Imagining a different Australia is possible, but the challenges are great.

The corporate media deliberately conflates “privatisation” with “reform”, and neoliberal ideology is accepted as fact. Even the Greens have embraced a market mechanism to reduce climate change, despite vast evidence questioning for-profit companies being the most appropriate way to do so. Canadian writer Naomi Klein is currently working on a book that will argue that capitalism is inherently incapable of reforming itself to tackle catastrophic changes to our climate.

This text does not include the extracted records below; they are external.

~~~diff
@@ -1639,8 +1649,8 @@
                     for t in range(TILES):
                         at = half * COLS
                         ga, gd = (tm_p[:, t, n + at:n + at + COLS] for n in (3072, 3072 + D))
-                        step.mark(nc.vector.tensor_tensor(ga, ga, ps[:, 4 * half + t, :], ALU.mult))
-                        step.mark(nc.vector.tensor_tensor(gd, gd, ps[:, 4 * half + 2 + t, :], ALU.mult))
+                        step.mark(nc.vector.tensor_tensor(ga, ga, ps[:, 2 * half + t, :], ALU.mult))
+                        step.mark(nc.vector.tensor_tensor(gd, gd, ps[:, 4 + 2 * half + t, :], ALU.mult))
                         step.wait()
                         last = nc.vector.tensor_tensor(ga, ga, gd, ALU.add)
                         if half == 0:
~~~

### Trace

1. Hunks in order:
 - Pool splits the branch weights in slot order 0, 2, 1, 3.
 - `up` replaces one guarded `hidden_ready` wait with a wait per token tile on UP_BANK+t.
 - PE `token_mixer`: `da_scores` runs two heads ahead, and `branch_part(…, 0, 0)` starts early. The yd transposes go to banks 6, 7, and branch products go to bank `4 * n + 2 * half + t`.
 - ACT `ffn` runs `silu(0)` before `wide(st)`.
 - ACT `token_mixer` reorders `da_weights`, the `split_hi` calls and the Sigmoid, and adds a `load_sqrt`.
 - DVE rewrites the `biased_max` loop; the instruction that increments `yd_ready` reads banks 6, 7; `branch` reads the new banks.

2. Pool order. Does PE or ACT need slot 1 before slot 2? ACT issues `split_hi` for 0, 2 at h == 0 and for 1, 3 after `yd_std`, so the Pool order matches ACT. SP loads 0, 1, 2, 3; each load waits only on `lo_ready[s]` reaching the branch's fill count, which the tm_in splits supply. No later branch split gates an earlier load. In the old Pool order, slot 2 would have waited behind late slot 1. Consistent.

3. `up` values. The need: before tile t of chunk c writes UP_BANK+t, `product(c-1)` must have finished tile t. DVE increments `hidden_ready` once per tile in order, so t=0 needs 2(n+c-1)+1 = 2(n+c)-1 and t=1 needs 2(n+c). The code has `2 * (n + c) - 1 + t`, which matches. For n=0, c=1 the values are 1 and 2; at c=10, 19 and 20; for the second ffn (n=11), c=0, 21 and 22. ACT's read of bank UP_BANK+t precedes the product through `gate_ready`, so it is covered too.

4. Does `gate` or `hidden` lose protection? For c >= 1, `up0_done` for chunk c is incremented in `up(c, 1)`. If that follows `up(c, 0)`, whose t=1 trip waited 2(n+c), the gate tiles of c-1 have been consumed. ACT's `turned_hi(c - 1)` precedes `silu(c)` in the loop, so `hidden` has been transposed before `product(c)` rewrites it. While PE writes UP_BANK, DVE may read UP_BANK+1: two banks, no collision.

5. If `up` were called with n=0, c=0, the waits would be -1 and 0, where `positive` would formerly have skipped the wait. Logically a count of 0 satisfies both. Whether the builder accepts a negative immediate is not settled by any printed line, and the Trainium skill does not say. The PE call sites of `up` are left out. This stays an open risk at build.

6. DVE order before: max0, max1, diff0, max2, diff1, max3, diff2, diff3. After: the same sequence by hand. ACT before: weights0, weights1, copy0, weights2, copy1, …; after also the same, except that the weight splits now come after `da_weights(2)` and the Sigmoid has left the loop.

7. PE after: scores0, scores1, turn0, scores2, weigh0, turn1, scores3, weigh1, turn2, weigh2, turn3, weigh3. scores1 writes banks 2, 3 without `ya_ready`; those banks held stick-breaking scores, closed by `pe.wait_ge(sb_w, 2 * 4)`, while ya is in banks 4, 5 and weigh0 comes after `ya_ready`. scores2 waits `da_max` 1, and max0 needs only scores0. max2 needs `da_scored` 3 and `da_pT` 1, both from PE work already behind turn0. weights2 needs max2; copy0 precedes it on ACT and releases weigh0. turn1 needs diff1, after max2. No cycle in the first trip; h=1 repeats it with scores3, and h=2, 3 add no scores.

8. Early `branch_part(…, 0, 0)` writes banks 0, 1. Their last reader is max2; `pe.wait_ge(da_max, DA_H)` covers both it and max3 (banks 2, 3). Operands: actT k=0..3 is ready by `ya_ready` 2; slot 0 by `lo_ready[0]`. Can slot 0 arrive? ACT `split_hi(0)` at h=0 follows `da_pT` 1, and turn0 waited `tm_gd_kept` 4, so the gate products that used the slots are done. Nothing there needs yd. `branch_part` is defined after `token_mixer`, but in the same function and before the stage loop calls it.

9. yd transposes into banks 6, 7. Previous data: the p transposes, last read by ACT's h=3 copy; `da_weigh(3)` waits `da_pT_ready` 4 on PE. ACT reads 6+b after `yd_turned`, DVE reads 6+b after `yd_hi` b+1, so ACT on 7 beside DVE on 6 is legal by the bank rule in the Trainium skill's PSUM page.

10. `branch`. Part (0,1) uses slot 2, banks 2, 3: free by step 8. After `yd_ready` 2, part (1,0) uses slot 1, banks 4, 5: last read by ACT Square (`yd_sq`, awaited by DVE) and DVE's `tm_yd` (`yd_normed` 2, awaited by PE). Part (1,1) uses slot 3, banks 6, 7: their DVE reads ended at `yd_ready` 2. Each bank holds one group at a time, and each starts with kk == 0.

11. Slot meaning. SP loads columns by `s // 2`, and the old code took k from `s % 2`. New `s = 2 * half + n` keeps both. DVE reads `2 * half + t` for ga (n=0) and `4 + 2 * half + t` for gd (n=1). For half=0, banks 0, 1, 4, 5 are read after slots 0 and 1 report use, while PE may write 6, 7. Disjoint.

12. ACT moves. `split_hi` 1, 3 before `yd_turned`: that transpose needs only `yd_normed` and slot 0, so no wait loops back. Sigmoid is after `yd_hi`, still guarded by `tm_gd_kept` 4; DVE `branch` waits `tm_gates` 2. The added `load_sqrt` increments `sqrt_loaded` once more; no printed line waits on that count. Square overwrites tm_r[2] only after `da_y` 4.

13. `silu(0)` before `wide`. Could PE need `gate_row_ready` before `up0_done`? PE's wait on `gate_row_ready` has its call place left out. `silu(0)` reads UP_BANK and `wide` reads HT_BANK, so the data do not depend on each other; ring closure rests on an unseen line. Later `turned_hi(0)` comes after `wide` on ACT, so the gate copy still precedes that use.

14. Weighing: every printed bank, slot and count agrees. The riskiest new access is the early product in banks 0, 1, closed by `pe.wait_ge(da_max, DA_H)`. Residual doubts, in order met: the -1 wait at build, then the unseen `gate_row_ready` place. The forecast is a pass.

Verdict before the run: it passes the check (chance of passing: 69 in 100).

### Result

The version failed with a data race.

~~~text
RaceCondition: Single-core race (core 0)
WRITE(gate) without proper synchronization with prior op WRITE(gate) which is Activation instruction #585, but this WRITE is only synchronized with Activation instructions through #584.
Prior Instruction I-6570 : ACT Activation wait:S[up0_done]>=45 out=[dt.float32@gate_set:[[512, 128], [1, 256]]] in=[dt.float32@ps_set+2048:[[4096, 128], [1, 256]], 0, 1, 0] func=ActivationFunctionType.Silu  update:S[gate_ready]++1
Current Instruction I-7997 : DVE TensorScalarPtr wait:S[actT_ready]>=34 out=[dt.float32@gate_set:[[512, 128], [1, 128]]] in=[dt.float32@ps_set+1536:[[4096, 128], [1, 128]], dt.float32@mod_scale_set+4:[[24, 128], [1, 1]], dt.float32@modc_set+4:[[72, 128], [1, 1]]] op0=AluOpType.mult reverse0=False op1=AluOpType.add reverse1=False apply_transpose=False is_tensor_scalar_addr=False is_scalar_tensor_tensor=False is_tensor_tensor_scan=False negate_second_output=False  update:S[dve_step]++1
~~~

http://www.guardian.co.uk/commentisfree ... ia-failure

I suspect none of this sounds unfamiliar to British ears, either.
 
By Abernathy
Membership Days Posts
#314319
davidjay wrote:
Excuse my possible stupidity, but does Australia have any borders?


Well, yes. The entire perimeter of its coastline. A rather humungous natural border which to be fair to the Labor Party, must be fucking difficult to retain control of. But that won't stop Lynton Crosby.
By davidjay
Membership Days Posts
#314327
Abernathy wrote:
davidjay wrote:
Excuse my possible stupidity, but does Australia have any borders?


Well, yes. The entire perimeter of its coastline. A rather humungous natural border which to be fair to the Labor Party, must be fucking difficult to retain control of. But that won't stop Lynton Crosby.


That's what I mean, sort of. Is an island's border its coastline?